France has formally adopted its 2026 State Budget Law, confirming key amendments to the national B2B e-invoicing and
e-reporting mandate. The law, approved on 2 February 2026, makes earlier policy announcements legally binding and
provides additional clarity for businesses preparing for the phased rollout starting in September 2026.
The adoption builds on a structured roadmap toward mandatory e-invoicing in France. Over the past year, the French
authorities clarified how France is advancing toward the 2026 e-invoicing rollout , followed by the publication of updated e-invoicing standards for 2026.
Earlier in 2026, the framework was tested in practice during the France e-invoicing pilot phase.
The 2026 Budget Law now consolidates these developments into a stable legal foundation and refines scope,
terminology and enforcement rules.
France e-invoicing mandate confirmed in 2026 Budget Law
With the approval of the Budget Law, the Public Invoicing Portal (PPF) is formally designated as the Central
Directory for invoice routing. Accredited platforms are now officially referred to as Plateforme Agréée (PA).
These platforms must submit routing data to the Central Directory to ensure correct delivery of e-invoices to the
recipient’s platform.
The law also confirms that e-reporting applies to transactions outside the domestic B2B e-invoicing scope, including
B2C and cross-border transactions. Payment data reporting is required only where VAT becomes chargeable upon
collection, notably for certain services.
Postponement for non-established entities
The Budget Law introduces a differentiated timeline. Large and intermediate-sized non-established taxpayers will see
their e-reporting obligation postponed from September 2026 to September 2027. Established entities within the same
size categories remain subject to the September 2026 deadline.
For multinational groups, this creates parallel compliance tracks that require separate planning and governance.

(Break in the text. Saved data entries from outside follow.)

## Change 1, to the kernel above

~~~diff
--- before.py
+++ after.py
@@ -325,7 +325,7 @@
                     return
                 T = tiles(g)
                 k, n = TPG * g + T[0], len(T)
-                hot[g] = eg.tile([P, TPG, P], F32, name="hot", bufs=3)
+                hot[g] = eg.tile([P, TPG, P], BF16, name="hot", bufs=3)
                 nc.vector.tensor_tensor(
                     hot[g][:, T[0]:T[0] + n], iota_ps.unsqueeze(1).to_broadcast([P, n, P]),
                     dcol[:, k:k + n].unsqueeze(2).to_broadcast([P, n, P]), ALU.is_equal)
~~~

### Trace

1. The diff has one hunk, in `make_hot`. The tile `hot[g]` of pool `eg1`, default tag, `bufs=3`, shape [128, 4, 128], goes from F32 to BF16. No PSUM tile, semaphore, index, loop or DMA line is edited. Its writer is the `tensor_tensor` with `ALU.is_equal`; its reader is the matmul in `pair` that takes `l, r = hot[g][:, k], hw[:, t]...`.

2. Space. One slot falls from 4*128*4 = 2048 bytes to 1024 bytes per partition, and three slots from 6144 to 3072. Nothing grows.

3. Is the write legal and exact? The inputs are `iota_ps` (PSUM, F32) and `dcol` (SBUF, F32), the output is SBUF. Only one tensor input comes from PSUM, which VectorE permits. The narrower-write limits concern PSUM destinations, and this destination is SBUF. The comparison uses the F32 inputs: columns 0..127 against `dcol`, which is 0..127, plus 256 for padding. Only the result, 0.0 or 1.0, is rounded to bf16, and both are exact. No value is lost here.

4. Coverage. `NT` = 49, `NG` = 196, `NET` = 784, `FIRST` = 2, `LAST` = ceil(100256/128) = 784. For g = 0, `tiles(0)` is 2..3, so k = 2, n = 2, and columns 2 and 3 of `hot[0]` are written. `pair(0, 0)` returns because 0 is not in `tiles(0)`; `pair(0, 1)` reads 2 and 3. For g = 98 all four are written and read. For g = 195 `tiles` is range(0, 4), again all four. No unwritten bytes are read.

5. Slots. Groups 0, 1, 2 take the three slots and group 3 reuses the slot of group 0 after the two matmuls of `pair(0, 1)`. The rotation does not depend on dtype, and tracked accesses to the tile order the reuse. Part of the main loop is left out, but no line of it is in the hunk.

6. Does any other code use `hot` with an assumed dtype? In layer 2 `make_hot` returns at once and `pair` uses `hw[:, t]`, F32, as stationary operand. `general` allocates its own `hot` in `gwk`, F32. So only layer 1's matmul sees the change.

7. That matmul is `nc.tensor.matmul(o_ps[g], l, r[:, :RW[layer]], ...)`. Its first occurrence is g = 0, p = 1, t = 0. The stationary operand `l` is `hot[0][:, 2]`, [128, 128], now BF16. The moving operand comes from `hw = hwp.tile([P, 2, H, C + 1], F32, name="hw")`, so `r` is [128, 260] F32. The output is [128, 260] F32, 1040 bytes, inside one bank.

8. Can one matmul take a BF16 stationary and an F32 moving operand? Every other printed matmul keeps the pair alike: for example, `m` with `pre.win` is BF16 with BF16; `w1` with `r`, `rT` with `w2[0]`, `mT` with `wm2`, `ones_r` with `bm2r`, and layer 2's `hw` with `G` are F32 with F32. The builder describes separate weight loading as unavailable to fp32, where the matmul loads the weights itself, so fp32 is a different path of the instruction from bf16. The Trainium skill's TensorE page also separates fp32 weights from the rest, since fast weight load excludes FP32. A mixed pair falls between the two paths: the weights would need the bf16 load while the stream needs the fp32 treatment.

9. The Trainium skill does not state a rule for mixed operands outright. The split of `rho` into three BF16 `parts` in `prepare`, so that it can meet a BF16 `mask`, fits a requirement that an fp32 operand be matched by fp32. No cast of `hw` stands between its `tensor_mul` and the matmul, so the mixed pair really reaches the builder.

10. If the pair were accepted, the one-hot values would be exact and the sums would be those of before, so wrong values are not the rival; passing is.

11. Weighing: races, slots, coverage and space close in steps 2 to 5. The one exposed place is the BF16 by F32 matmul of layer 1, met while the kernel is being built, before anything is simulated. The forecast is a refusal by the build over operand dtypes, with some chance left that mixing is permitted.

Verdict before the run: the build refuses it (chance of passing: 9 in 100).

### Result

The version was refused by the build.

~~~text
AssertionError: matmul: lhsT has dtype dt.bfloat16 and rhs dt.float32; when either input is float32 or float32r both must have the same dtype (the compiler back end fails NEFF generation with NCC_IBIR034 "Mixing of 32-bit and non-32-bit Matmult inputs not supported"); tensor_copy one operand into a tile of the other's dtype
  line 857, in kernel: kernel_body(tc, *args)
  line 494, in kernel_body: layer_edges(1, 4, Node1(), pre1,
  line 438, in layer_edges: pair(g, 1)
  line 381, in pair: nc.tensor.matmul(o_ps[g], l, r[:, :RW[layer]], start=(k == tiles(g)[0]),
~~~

Platform continuity and revised penalties
A new one-year minimum service continuity obligation requires a former PA to ensure continuity of services when a
taxpayer switches platforms. The aim is to reduce operational disruption and safeguard invoice exchange during
transitions.
The penalty regime has also been revised. E-invoicing fines increase to €50 per invoice, capped at €15,000 per
calendar year. Taxpayers that fail to use an accredited PA to receive e-invoices will be notified and granted a
three-month remediation period. E-reporting non-compliance is subject to a fine of €500 per transmission, also
capped at €15,000 annually.
Why the 2026 Budget Law matters for businesses
The adoption of the 2026 Budget Law confirms that the structural design of the French e-invoicing and e-reporting
system is now settled. While further technical specifications may follow, the governance model, terminology, scope
and enforcement framework are legally established.
For finance leaders in ERP-driven environments, this shifts the focus from regulatory uncertainty to operational
readiness. Platform selection, master data governance, transaction classification and VAT logic must now align with
the confirmed framework.
Changes companies need to implement
- Confirm alignment with an accredited PA under the updated terminology and routing model
- Validate master data supporting Central Directory registration
- Distinguish clearly between e-invoicing and e-reporting transaction flows
- Reassess penalty exposure in high-volume environments
- Adjust programme timelines for established and non-established entities
France has moved from policy design to legal certainty. The remaining challenge is controlled execution within
finance, tax and IT governance structures.